### DATA LISTING
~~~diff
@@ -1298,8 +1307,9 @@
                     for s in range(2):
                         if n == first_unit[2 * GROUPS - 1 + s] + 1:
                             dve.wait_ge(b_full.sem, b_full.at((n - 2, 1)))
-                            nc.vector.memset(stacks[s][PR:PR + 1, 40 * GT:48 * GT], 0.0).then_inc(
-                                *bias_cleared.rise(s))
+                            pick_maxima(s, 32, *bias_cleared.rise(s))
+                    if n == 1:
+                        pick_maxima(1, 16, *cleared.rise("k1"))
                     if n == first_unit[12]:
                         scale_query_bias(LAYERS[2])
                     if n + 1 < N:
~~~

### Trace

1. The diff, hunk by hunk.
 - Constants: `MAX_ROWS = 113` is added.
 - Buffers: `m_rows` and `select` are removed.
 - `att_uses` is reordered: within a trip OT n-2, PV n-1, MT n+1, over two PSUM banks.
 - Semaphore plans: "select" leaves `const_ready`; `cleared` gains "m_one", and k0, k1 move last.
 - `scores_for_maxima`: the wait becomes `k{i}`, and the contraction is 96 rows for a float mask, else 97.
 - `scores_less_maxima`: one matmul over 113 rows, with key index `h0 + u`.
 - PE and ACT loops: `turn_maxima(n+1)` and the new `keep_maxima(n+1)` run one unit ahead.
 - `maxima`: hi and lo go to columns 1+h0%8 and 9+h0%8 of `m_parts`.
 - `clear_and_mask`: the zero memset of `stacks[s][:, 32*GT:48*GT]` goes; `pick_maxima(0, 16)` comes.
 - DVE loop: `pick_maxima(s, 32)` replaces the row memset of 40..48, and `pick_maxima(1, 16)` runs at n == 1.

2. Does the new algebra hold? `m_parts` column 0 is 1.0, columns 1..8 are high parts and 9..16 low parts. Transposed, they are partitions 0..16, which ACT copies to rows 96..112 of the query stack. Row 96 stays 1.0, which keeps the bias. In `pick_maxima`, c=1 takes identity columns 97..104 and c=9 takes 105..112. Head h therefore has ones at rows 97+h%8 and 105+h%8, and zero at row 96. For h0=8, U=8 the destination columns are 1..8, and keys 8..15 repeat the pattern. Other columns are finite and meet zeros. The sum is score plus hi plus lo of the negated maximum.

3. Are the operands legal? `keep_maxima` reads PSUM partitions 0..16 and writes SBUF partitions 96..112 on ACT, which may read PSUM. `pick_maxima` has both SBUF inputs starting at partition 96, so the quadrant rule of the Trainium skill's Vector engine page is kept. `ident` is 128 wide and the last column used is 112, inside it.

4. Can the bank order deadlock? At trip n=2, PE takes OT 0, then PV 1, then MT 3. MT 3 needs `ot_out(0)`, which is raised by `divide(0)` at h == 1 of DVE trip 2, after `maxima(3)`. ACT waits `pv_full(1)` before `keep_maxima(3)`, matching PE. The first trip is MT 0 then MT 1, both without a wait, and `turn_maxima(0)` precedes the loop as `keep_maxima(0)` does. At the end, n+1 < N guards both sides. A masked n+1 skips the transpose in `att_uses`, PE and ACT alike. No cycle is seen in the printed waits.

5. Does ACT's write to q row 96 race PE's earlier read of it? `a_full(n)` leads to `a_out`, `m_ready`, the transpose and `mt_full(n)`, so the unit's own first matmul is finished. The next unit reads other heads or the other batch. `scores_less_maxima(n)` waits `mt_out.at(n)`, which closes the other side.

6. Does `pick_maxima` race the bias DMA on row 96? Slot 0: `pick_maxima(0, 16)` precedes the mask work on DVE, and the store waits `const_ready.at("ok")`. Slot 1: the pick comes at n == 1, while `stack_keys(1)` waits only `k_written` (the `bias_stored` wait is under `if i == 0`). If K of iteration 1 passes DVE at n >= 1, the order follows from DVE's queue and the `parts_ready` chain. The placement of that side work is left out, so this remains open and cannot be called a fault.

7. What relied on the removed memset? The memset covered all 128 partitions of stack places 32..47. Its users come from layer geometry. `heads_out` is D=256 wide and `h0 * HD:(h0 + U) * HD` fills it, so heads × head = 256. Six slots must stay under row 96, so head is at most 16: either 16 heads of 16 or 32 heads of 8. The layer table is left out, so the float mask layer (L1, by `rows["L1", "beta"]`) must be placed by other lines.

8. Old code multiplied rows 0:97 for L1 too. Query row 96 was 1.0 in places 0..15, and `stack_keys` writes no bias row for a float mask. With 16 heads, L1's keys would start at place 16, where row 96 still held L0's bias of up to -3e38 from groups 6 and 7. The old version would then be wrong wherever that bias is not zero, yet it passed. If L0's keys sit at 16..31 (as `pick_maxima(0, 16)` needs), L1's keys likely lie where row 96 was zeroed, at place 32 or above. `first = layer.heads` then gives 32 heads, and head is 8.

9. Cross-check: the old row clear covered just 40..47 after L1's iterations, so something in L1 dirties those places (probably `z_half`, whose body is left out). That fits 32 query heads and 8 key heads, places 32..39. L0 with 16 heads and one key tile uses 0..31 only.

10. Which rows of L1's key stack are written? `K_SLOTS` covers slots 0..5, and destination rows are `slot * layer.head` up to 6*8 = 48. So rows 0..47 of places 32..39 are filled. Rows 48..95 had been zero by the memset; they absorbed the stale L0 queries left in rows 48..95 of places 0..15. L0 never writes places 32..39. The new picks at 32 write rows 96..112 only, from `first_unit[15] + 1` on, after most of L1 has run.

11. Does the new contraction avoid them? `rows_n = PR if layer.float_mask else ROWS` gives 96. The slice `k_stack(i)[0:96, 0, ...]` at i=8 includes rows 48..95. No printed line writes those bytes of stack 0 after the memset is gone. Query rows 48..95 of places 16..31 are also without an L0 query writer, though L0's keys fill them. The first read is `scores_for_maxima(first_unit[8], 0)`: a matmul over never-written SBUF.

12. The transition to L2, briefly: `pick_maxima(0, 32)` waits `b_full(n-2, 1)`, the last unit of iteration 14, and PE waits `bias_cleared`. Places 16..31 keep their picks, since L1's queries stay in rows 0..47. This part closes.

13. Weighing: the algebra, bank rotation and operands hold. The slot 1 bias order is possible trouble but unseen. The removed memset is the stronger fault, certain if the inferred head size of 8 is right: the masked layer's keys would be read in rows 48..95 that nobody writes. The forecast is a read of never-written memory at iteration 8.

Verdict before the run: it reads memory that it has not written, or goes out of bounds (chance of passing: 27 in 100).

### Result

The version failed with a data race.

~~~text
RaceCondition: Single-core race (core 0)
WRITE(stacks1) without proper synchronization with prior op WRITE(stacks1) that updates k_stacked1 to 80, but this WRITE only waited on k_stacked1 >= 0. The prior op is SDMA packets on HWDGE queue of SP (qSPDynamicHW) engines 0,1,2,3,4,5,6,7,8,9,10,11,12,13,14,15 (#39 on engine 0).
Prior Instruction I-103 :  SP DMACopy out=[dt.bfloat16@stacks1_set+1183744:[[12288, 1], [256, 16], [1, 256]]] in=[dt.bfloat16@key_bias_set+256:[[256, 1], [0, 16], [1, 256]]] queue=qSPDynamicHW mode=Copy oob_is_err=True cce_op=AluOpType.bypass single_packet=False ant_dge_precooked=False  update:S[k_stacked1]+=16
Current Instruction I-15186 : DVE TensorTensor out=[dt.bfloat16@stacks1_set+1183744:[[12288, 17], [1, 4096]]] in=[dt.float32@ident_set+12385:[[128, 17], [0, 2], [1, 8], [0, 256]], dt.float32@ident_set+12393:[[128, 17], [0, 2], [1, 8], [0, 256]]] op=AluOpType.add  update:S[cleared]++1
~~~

### TO DO
Search the data for the string "select" and copy every line where it appears.

### RESPONSE TO THE EXERCISE
 - Buffers: `m_rows` and `select` are removed.
 - Semaphore plans: "select" leaves `const_ready`; `cleared` gains "m_one", and k0, k1 move last.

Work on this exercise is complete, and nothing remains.